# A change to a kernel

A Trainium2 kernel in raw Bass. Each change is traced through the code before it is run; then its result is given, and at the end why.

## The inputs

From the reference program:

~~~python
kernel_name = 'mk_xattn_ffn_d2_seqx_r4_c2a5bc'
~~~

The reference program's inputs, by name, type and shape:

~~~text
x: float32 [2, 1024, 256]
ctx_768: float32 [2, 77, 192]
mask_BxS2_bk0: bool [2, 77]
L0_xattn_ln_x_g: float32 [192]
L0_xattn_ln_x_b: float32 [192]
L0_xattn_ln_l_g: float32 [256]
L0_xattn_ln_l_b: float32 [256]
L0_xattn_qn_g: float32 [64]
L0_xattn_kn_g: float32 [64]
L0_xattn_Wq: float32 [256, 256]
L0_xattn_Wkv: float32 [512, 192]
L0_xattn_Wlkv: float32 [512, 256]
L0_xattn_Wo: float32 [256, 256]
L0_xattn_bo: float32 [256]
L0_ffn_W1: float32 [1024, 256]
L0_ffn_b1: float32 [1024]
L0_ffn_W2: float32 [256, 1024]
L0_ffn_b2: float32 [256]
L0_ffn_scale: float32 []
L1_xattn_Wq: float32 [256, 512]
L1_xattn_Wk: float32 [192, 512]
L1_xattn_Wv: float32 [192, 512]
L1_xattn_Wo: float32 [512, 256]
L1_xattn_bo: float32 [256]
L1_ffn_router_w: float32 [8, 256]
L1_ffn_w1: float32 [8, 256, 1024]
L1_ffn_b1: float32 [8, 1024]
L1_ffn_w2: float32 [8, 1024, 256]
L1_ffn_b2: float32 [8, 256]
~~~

--

● WORK REQUEST
Take each line from the preceding material that contains "change" and copy it.

● RESPONSE
# A change to a kernel
A Trainium2 kernel in raw Bass. Each change is traced through the code before it is run; then its result is given, and at the end why.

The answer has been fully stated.